The public safety block was the only chunk of spectrum that didn't sell in that auction, receiving only one bid, well below the minimum reserve set by the FCC. The other blocks produced about $19.6 billion in bids that go to the U.S. Treasury, with the country's largest wireless carriers -- AT&T and Verizon Wireless -- strengthening their lead in the industry when they emerged as the biggest winners.

Critics pointed to the lack of competition -- a key goal of the sale -- as another failure of the auction.

In a conference call with reporters yesterday, FCC Chairman Kevin J. Martin acknowledged that it may be easier for the largest national carriers to buy and build the public safety network because they already have facilities in place across the nation.

"We want someone to build out a public safety network and solve the interoperability problem," Martin said. "My priority is less about the impact on competition."

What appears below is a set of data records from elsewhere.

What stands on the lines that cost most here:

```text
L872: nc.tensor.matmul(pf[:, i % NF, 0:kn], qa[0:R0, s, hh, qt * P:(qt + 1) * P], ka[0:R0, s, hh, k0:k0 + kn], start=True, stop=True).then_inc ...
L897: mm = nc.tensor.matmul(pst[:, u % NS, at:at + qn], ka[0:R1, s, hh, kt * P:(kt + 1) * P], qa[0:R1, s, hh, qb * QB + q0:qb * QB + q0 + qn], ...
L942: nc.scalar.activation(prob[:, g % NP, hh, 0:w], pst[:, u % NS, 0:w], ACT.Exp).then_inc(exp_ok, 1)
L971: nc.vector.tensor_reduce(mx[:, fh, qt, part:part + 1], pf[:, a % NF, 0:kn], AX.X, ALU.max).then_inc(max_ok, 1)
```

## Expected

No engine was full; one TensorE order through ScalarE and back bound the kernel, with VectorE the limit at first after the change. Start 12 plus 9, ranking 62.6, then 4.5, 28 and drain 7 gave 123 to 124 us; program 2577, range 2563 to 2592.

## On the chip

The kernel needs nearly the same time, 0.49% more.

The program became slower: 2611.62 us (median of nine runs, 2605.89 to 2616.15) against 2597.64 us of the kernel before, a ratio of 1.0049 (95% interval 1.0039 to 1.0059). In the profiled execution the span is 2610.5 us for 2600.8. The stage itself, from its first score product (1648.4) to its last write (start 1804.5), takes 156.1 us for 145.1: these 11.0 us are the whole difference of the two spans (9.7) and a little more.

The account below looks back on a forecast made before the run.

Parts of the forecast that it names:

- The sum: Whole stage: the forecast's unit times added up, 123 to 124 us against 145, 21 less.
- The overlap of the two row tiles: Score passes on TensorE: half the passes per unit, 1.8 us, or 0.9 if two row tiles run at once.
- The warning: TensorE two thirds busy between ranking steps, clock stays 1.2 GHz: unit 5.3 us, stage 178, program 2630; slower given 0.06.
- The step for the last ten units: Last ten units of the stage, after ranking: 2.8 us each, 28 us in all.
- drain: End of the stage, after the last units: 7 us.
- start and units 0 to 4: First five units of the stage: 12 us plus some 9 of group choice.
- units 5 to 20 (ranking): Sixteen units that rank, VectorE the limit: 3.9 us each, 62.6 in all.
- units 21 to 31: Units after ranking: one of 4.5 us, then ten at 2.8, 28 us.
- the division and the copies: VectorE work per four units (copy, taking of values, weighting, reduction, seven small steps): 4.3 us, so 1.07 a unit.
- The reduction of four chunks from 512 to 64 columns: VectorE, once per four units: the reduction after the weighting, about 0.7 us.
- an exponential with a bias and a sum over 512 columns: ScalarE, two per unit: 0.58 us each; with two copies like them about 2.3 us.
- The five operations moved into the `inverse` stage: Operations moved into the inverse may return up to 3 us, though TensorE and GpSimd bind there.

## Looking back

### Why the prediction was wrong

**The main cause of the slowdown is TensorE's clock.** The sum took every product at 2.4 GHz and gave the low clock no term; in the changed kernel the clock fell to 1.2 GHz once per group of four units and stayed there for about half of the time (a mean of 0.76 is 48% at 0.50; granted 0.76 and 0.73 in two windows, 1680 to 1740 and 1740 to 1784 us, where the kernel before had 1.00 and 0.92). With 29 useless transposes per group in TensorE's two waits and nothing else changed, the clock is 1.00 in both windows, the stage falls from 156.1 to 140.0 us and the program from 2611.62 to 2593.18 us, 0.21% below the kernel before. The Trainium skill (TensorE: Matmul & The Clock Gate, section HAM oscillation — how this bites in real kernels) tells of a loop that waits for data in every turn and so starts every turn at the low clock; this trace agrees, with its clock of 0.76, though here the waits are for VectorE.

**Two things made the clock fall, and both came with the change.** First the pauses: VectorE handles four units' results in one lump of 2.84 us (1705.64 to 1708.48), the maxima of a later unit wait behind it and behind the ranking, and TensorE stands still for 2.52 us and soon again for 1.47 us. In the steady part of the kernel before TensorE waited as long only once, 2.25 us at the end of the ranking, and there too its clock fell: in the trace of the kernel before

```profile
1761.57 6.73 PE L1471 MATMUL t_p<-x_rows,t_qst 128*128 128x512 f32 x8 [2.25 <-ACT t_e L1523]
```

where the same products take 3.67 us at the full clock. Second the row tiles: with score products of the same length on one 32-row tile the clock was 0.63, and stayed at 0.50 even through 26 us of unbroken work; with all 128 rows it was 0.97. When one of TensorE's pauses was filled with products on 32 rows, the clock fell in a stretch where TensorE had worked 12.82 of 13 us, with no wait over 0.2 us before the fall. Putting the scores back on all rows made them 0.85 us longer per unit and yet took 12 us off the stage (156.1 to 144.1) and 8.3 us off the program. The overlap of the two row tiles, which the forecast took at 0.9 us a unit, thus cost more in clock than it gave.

The failure of the auction raised questions about the nonprofit group representing emergency responders, the Public Safety Spectrum Trust, and its advisory firm, Cyren Call. Cyren Call had proposed to potential bidders that PSST lease spectrum for $500 million over 10 years from a winning bidder. Consumer groups and analysts said such a large fee deterred potential bidders. Analysts also pointed to the high minimum reserve price, $1.3 billion, as a deterrent.

To attract bidders in a new auction, Martin said yesterday that the minimum price to bid on the network would drop by nearly half, to $750 million. The deadline to build the network would extend to 15 years from 10 years, and any lease charges from public safety officials would be capped at $5 million a year.